Keep in mind, there is a reason that pitchers report to spring training early and get rest in between starts; it is a tough job.  Stay focused on your mechanics and you will do just fine.  Good luck.

There Are No Dumb Questions

Harry Dunne: Just when I thought you couldn’t possibly be any dumber, you go and do something like this… and totally redeem yourself!  –  From the movie Dumb & DumberDumb-Dumber-s-Harry-Lloyd-Laughing-At-A-Burger-Joint

I think of this scene when I am in a meeting and a client or prospect raises a question and prefaces it by saying  “this might seem like a dumb question, but . . .”  So, let me be clear; as an owner  you have the right – I might even say the obligation – to ask whatever questions are on your mind about any issue being discussed.  This is particularly true when you are dealing  with any of your professional advisors.  You should feel very comfortable being open and honest about any doubts you have and if you are not, find a new advisor.  The response to that simple question may prove to be the most important point of the discussion.  Let me give you a few examples to get you more comfortable with the idea.

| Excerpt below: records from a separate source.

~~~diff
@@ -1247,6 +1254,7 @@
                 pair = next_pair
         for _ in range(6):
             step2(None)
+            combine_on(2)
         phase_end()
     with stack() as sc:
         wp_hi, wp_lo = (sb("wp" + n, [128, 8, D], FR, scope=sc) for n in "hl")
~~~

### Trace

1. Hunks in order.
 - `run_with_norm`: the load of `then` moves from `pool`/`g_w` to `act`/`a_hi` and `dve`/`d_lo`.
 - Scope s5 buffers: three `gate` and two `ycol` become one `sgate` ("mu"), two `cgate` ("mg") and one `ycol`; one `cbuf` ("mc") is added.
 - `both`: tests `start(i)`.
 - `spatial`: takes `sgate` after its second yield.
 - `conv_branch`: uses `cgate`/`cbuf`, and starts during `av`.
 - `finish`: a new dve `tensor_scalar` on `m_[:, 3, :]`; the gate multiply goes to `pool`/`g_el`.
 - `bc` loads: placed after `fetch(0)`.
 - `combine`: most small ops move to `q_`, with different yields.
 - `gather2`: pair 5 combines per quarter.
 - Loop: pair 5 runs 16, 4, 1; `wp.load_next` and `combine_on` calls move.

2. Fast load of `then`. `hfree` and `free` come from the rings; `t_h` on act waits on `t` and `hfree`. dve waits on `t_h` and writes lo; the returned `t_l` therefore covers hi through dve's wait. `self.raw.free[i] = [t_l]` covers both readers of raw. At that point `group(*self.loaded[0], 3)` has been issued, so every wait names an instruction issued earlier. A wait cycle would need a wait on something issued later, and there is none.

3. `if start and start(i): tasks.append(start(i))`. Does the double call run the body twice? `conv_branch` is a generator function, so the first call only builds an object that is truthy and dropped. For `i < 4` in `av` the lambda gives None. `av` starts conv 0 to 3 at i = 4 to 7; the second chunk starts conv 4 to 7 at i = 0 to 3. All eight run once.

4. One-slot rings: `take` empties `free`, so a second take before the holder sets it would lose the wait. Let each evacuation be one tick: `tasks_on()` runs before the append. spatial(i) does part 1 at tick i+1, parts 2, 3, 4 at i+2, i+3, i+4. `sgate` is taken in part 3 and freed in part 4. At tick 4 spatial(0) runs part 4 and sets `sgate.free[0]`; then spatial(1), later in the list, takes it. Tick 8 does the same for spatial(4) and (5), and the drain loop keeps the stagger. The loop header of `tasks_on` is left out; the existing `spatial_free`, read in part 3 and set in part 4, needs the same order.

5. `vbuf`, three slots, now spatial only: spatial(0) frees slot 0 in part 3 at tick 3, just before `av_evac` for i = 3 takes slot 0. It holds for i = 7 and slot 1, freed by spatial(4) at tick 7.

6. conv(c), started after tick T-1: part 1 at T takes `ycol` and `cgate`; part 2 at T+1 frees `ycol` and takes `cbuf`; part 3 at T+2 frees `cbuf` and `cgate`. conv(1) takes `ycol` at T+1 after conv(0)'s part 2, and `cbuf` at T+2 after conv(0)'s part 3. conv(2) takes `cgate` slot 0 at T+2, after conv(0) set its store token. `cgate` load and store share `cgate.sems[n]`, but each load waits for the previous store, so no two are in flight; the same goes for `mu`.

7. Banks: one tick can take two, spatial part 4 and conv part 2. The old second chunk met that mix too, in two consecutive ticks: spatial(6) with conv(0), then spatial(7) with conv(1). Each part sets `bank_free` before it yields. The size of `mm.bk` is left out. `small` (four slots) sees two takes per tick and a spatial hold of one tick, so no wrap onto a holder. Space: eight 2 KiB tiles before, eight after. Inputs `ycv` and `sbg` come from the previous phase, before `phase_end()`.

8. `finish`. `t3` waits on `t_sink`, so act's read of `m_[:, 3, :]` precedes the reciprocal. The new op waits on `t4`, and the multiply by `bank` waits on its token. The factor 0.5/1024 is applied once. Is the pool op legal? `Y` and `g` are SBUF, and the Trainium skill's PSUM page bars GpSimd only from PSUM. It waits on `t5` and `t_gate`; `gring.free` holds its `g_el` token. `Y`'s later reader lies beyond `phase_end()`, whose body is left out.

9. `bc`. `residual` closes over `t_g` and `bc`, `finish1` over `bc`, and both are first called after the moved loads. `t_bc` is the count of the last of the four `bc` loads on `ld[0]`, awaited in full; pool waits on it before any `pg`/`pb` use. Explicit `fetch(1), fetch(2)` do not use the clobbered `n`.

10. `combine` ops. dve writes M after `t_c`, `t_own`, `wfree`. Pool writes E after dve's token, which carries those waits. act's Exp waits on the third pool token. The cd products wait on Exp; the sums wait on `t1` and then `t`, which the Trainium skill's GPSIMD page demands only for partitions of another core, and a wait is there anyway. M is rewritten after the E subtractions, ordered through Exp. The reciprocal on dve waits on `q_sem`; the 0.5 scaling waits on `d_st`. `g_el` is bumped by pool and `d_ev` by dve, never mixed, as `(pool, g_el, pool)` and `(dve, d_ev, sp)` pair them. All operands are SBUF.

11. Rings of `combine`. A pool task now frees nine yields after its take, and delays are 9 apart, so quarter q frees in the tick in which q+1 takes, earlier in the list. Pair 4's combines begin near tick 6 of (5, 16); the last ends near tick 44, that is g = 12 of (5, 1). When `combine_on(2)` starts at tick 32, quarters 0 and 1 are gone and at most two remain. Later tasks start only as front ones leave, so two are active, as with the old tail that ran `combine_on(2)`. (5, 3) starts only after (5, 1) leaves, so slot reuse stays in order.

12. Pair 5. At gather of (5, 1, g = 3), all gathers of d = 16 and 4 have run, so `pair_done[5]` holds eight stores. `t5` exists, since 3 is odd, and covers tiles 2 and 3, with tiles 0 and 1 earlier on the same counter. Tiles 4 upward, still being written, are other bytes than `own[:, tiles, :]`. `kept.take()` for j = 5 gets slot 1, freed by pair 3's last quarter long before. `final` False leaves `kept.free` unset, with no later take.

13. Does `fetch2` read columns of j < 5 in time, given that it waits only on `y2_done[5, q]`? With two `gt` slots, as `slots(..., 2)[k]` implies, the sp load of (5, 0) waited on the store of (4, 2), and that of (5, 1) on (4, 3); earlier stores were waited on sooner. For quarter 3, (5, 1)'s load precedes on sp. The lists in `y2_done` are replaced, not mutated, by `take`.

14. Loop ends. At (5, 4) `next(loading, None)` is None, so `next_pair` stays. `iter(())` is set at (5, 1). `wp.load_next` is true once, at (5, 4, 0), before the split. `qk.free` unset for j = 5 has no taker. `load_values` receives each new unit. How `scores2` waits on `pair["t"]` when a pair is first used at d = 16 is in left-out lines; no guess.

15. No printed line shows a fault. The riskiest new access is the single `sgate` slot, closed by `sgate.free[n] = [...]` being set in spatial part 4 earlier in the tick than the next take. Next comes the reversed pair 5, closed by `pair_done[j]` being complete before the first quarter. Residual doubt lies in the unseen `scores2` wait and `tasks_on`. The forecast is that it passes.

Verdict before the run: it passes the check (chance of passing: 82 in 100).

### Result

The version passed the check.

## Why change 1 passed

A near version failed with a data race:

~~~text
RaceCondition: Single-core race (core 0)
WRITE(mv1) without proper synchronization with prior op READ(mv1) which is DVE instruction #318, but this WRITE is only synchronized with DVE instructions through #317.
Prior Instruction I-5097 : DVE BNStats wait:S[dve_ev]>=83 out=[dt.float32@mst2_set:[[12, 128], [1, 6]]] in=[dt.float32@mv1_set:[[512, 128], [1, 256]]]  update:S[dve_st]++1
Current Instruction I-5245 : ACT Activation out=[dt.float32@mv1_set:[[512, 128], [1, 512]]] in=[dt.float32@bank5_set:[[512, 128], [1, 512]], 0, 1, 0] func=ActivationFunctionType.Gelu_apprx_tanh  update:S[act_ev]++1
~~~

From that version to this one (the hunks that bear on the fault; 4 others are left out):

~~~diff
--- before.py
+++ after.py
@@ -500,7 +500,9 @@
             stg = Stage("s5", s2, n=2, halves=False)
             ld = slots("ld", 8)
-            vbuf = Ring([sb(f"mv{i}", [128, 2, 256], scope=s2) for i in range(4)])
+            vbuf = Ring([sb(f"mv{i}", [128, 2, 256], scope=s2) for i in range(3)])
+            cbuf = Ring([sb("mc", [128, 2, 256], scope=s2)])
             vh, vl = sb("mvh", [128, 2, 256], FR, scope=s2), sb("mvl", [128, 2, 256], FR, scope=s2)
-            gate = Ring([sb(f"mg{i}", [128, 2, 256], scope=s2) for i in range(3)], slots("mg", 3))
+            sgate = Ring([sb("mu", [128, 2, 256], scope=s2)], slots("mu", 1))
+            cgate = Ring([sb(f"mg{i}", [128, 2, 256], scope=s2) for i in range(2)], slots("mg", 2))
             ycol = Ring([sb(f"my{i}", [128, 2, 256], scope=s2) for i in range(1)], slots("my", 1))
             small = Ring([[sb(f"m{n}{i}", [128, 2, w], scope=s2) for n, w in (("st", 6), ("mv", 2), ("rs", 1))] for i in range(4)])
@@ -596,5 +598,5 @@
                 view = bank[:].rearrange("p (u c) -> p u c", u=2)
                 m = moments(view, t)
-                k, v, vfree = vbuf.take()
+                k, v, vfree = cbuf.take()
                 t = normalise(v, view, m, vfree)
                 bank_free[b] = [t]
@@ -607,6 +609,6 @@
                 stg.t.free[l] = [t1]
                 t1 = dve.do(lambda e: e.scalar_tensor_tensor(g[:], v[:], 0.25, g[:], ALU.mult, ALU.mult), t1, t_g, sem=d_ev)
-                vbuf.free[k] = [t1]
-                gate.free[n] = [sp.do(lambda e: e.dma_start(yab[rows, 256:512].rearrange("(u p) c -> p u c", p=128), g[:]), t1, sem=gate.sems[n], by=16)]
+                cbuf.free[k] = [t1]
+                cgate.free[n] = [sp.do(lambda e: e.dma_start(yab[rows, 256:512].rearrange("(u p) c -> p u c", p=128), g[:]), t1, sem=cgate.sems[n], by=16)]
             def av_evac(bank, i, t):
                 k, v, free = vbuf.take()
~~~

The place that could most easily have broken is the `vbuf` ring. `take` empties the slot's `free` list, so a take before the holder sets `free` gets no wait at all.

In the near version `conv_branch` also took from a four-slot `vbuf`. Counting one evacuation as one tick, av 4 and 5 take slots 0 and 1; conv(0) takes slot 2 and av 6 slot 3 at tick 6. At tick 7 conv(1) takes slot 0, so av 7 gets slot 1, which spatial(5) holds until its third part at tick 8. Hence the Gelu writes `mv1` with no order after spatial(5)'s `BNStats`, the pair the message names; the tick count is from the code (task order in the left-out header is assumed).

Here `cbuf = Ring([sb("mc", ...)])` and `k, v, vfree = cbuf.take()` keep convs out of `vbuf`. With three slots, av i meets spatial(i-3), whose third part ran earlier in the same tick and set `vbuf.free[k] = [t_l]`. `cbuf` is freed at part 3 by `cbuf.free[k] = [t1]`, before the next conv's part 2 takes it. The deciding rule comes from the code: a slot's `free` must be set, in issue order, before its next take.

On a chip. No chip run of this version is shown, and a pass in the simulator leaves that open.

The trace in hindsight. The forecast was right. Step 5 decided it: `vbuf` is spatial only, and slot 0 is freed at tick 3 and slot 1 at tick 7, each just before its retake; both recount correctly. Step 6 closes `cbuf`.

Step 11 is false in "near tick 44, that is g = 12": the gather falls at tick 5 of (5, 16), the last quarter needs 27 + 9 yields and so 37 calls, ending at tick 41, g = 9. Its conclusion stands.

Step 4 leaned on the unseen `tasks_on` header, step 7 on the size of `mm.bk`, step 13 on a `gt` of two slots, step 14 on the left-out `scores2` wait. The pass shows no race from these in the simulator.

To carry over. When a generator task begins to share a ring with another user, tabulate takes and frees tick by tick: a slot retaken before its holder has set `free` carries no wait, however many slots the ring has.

We work with many of the companies at ERA in New York and TechLaunch in New Jersey.  They feel free to ask us all types of questions.  They have ranged from, “Is the investment ERA or TechLaunch makes in us taxable income?” to “Is my product taxable?”  Some are pure business basics (should my people be employees or independent contractors) and some are just nagging concerns (I promised my people some ownership, but, I am not sure how or when to give it.)  Trust me, there is no professional worth their salt that does not live to answer questions their clients may have… so, please take advantage of this relationship.

I can think of loads of situations over the years where audit staff thought something did not make sense and they asked a question that they thought reflected poorly on them since they thought it indicated a lack of knowledge, only to find their observation uncovered a significant problem.  I was consulting on an IPO and the CEO, who had his doctorate in engineering plotted certain items on the P & L only to find the graph of one of the amounts did not make sense.  The result was “counter intuitive” in his words.  Well, guess what – in the last draft, someone had dropped the brackets around a rather large expense and proofreaders had failed to pick up the error.

But, what prompts raising this subject now?  Well, I recently had a meeting with a new client who had a term sheet they were considering signing.  I asked a few basic questions and then the obvious one – did they know the terms of the deal?  The two owners looked at me in a sheepish way and admitted they relied heavily on their attorney.  The deal had a participating preferred and also indicated it would contain “standard” antidilution provisions.  While not always bad, these are red flags to professional advisors.  We decided to call the attorney for clarification and while one provision was fine, the other was definitely not what they thought.  We managed to get it changed and the deal went on.  The entrepreneurs conceded they had talked to some fellow owners who admitted they, too, had relied on legal advice for deal terms.  I had heard of this before, but this was my first live encounter.

So, please keep in mind that if something does not seem right, ask to get clarification.  I cringe when I think of the trouble entrepreneurs have gotten into by abandoning this basic instinct.  A clarification trumps a giant “oops” every time.  Good luck.